Cayman Islands: Women’s retreat challenges regional women- Be Transformed For Service
Some 500 Adventist women from Cayman and around the Caribbean converged on the campus of the University College of the Cayman Islands last weekend to be inspired and re-charged at the 2016 Women’s Retreat. Joining them were Women’s Ministries leaders from the Adventist world headquarters and regional divisions.
The retreat, on the theme “Lord, Transform Me: The Woman in the Mirror,” and staged from Friday, 30 September, to Sunday, 2 October, was organised by the Atlantic Caribbean Union (ATCU) in conjunction with the Cayman Islands Conference. ATCU is the headquarters for administration of Adventist churches in the Cayman Islands, the Bahamas, and the Turks and Caicos Islands. A total of thirty-one women attended from the TCI and the Bahamas.
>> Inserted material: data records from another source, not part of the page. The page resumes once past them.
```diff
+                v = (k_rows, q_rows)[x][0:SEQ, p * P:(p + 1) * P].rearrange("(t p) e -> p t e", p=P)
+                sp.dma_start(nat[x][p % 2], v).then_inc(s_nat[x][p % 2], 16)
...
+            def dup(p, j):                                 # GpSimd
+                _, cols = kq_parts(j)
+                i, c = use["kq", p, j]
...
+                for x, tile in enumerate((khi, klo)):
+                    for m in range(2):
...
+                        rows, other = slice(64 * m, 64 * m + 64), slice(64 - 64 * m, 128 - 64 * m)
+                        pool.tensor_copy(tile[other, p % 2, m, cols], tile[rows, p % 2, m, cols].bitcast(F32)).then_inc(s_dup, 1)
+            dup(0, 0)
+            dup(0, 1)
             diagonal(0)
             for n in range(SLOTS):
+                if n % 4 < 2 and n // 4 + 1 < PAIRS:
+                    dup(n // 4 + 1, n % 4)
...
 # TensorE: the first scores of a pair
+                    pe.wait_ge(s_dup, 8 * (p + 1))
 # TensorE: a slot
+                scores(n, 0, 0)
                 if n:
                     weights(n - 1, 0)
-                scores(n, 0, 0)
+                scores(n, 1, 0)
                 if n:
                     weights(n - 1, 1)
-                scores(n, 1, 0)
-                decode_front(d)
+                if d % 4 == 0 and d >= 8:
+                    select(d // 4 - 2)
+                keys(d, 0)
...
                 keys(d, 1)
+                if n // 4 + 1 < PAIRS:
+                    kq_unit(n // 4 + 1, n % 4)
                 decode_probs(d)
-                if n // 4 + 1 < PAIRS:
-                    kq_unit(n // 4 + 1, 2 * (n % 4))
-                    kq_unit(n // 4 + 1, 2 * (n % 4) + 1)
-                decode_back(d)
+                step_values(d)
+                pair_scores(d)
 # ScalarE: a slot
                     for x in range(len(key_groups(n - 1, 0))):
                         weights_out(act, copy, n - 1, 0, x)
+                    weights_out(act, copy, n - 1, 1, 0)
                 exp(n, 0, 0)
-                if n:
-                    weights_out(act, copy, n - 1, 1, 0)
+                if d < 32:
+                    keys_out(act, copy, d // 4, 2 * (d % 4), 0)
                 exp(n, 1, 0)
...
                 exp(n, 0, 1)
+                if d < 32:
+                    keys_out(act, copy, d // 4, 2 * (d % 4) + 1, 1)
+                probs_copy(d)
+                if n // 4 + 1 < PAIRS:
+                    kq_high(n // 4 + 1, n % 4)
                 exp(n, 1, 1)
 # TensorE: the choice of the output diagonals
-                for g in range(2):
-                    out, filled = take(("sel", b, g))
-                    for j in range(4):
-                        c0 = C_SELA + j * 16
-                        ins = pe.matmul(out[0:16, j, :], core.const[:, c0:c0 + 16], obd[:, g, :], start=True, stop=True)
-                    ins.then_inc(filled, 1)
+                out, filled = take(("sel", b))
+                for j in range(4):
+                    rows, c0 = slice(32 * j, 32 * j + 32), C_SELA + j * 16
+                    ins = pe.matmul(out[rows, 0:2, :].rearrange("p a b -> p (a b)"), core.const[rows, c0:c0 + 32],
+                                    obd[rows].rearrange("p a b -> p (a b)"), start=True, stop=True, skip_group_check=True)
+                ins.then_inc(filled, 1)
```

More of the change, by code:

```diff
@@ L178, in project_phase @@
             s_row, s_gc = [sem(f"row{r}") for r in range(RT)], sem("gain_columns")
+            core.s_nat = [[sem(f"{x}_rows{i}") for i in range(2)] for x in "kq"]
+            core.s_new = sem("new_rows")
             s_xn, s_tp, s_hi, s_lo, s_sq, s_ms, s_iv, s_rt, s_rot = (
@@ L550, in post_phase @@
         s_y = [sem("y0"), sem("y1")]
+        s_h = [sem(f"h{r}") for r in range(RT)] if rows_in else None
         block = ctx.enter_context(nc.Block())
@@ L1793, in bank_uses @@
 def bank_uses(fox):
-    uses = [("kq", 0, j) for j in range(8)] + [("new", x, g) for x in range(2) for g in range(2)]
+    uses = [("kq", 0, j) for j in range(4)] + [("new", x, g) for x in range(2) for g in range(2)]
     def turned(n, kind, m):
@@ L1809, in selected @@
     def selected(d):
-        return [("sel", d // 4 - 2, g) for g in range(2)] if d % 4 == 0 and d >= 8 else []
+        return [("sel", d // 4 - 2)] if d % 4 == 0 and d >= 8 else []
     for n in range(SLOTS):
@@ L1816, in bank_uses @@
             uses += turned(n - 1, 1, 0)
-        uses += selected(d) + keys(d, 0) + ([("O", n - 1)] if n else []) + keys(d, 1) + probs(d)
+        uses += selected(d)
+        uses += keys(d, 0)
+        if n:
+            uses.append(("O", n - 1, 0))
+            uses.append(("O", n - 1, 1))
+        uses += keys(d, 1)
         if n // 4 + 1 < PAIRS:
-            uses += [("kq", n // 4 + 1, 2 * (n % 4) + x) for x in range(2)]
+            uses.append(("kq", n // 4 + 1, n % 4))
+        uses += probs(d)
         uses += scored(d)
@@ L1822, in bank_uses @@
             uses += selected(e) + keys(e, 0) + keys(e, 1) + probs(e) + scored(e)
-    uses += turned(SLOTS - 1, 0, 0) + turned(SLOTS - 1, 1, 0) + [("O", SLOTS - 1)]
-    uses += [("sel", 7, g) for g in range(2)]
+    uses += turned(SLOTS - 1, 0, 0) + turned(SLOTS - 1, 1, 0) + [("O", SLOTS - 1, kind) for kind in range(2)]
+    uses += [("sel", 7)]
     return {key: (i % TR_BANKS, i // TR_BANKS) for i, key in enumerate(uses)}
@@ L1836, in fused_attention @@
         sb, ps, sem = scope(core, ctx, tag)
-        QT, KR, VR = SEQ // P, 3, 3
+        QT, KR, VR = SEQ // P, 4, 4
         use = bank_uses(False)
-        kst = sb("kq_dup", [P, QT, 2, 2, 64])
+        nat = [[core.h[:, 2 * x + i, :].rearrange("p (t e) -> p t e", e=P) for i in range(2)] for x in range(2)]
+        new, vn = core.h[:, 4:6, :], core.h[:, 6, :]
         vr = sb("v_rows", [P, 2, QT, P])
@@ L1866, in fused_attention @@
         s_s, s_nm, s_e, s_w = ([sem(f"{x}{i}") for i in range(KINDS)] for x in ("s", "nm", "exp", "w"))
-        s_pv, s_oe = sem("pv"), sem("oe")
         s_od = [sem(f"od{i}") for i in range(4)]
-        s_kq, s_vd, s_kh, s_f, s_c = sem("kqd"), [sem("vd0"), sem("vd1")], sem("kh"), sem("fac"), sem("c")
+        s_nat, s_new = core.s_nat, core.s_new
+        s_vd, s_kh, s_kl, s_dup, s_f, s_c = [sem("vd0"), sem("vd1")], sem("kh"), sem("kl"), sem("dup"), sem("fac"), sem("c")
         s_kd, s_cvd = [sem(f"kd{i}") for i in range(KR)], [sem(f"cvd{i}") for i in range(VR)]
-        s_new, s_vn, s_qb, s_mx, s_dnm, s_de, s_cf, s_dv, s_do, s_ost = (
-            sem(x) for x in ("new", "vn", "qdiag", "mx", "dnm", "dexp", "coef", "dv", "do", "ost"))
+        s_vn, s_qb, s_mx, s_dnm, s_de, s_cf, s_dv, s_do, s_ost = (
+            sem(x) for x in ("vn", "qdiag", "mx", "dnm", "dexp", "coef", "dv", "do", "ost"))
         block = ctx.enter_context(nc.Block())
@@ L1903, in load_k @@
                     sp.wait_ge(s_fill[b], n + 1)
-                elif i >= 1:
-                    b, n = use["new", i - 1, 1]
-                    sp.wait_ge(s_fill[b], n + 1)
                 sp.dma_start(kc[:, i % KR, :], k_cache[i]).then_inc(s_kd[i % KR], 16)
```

Keynote speaker was Mrs. Raquel Arrais, who is the associate director for Women’s Ministries at the General Conference, which coordinates the global ministry of the Seventh-day Adventist Church from its headquarters in Maryland, USA. She has served for more than 20 years at various levels of the Adventist church, including many years in her native Brazil.
Mrs. Arrais was joined by Mrs. Dinorah Rivera, the Women’s Ministries Director for the Inter-American Division (IAD), which coordinates ministries in the Caribbean and Latin America. She was joined by Mrs. Denise Johnson, the Women’s Ministries Director for ATCU. Mrs. Johnson organised the conference in collaboration with Mrs. Sheila Woods, the Cayman Islands Women’s Ministries director. Formally representing the Cayman Islands Conference over the weekend was Pastor Reinaldo Dracket, the Executive Secretary for the Cayman Islands Conference.
In addition to services throughout the weekend, several concurrent youth seminars were conducted by Mrs. Johnson. The three seminars respectively targeted teenage girls, young adults, and persons interested in mentoring young women.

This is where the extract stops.